The United States' temporary waiver on certain sanctions targeting Russian oil has expired without renewal, signaling renewed challenges for European energy markets and impacting sterling and London trading floors.

The US Treasury Department had granted a brief exemption allowing the purchase and transport of Russian oil shipments already at sea, a measure that lasted until May 16. No official announcement indicated an extension of this suspension, confirming that the sanctions have reverted to their original, stricter form.

Implications for UK and European Energy Markets

Initially introduced on March 13 amid rising global energy prices triggered by geopolitical tensions, the US easing was a targeted, short-term intervention. It allowed buyers to legally acquire Russian oil onboard tankers, temporarily cushioning supply shortages. However, this measure was intended as a limited response; the then US Treasury official Scott Bessent emphasized it was a "narrowly focused and short-term" policy, with no plan for prolonged relaxation.

As these sanctions re-tighten, the UK and wider European markets face renewed supply uncertainties. Russia's oil revenues surged during the waiver period, reportedly increasing by nearly $19 billion in March, nearly doubling February's income, according to the International Energy Agency.

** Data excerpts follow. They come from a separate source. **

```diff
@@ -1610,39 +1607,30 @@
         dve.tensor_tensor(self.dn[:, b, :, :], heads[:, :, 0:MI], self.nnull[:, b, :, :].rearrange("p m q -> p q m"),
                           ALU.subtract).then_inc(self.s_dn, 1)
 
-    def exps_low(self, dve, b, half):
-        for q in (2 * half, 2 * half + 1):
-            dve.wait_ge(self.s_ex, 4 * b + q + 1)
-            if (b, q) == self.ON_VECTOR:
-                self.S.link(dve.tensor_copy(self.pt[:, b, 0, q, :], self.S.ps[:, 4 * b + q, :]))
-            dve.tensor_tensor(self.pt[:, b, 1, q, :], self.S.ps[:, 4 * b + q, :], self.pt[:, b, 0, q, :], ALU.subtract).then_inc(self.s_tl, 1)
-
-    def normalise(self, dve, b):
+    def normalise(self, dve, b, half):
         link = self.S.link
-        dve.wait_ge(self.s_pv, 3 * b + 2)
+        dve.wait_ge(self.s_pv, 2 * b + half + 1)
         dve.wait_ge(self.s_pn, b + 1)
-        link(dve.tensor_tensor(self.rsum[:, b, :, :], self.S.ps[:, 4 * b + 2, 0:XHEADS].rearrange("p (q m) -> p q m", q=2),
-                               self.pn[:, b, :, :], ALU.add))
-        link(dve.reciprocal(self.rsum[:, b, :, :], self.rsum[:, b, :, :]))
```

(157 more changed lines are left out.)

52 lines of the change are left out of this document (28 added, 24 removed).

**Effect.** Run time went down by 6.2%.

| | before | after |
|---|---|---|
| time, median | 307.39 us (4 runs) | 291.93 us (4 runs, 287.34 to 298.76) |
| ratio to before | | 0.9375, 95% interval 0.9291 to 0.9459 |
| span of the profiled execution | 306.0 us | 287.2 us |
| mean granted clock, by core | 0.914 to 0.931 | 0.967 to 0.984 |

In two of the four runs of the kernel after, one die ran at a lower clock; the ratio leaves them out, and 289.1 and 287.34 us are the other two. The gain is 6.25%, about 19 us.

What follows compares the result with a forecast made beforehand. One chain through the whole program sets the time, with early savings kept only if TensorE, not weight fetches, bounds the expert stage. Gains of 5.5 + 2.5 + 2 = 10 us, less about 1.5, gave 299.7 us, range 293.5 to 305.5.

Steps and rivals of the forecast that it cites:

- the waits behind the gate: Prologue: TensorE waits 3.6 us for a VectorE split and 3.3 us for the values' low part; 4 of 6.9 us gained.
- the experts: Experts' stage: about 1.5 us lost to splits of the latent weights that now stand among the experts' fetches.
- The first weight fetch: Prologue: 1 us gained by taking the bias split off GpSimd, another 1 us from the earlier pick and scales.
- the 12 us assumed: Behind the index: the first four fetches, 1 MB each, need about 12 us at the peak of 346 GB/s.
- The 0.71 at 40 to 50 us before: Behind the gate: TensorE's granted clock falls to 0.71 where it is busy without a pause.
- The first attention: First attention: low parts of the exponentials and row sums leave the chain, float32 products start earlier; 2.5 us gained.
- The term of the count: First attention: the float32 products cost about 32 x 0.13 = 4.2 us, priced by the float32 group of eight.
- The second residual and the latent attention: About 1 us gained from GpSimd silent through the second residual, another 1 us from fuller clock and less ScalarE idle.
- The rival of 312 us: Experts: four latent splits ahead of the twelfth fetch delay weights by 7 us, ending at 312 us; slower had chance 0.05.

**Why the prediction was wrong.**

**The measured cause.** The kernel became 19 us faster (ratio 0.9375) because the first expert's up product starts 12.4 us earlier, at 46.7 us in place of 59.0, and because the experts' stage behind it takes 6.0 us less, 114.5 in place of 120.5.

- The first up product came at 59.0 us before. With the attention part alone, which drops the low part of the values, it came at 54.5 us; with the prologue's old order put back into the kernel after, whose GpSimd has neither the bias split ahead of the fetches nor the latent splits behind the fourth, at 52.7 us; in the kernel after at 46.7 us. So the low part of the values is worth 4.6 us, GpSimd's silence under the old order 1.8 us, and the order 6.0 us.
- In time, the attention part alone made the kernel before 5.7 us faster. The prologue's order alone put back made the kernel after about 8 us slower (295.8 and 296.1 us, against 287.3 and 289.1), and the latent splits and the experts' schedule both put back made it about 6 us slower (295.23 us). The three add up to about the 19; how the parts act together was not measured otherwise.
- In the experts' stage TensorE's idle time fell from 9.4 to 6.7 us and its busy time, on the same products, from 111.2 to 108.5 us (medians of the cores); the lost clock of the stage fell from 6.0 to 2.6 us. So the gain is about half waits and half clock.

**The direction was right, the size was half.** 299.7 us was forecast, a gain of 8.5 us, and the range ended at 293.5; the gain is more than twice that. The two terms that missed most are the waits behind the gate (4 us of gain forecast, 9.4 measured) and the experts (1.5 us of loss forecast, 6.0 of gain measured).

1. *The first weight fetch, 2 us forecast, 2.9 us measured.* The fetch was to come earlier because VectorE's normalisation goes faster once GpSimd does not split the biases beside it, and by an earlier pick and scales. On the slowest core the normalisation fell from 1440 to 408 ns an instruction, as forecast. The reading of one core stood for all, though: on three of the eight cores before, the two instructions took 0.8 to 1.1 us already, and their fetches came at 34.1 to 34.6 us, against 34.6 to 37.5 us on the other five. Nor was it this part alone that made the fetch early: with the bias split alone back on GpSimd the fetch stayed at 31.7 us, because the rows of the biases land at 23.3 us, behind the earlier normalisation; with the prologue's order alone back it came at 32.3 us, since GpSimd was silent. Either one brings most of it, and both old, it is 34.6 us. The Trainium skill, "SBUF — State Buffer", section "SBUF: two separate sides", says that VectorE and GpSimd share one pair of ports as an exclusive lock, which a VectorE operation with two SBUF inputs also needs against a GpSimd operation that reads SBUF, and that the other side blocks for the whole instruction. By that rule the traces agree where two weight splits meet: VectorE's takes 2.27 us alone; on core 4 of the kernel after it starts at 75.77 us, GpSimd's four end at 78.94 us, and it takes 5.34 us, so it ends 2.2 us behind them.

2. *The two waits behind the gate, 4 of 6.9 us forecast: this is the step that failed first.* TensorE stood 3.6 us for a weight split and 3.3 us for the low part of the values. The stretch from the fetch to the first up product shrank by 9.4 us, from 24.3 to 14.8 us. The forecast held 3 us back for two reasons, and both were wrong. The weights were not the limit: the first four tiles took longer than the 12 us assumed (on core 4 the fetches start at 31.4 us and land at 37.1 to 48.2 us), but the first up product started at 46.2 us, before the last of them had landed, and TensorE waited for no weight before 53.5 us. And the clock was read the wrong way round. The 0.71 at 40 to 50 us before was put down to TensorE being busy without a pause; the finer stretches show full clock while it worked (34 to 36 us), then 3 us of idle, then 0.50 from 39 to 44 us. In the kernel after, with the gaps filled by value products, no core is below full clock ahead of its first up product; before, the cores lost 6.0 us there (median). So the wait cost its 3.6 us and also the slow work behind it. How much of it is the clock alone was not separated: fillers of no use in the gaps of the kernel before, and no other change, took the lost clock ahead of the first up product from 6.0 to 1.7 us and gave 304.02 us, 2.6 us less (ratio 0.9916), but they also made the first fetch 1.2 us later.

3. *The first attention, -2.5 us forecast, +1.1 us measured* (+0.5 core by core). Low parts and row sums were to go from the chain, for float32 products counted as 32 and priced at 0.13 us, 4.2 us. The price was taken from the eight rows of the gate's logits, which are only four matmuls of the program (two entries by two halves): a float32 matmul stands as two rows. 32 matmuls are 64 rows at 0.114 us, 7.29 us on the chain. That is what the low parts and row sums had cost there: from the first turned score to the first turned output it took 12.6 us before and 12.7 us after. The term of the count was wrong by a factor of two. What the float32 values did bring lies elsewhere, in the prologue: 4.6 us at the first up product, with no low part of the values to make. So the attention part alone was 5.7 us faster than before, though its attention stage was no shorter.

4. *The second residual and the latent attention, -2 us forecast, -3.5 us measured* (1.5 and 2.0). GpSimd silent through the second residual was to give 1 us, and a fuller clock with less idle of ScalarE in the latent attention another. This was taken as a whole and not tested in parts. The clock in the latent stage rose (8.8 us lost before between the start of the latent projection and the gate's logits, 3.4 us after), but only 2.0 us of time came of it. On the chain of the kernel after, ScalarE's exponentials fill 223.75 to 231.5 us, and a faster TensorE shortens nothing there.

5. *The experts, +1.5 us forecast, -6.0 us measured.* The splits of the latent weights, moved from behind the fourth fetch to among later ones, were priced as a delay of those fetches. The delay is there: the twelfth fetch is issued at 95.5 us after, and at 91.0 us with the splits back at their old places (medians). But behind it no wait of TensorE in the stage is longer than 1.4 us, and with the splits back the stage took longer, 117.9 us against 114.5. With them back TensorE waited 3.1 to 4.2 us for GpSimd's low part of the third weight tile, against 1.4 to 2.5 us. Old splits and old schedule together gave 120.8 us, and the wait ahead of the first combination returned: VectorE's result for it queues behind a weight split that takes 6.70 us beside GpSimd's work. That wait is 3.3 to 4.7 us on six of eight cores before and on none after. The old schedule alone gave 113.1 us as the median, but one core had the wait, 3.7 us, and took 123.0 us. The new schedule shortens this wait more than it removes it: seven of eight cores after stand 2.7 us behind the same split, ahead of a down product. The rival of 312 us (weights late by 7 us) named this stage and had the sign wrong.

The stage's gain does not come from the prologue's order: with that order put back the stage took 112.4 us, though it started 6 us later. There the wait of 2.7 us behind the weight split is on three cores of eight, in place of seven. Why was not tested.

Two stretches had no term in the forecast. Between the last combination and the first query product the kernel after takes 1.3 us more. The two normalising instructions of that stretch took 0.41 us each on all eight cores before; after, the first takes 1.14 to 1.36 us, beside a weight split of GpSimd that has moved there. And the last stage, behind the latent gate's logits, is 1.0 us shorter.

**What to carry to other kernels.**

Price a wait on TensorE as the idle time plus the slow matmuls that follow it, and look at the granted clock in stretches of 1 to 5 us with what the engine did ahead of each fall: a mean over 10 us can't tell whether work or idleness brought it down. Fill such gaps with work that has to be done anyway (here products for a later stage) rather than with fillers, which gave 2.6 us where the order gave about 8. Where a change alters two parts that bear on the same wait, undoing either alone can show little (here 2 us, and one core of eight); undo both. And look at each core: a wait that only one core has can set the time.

The halt of the waiver may tighten supply chains, potentially sustaining elevated energy prices that affect consumer costs and industrial production across Europe.

"The expiration of the US sanctions waiver is a critical moment for London markets and British consumers, as energy prices remain sensitive to geopolitical shifts," said an energy market analyst.

For sterling, the renewed sanction regime could mean increased volatility as traders price in the implications for UK energy imports and inflationary pressures. London's financial sector, with its significant commodity trading operations, is closely monitoring the evolving landscape, balancing risks related to Russian oil flows and European energy security.

Overall, this development underscores the interconnectedness of US foreign policy and European energy stability, highlighting the importance for British and EU stakeholders to adapt strategically to ongoing geopolitical and market fluctuations.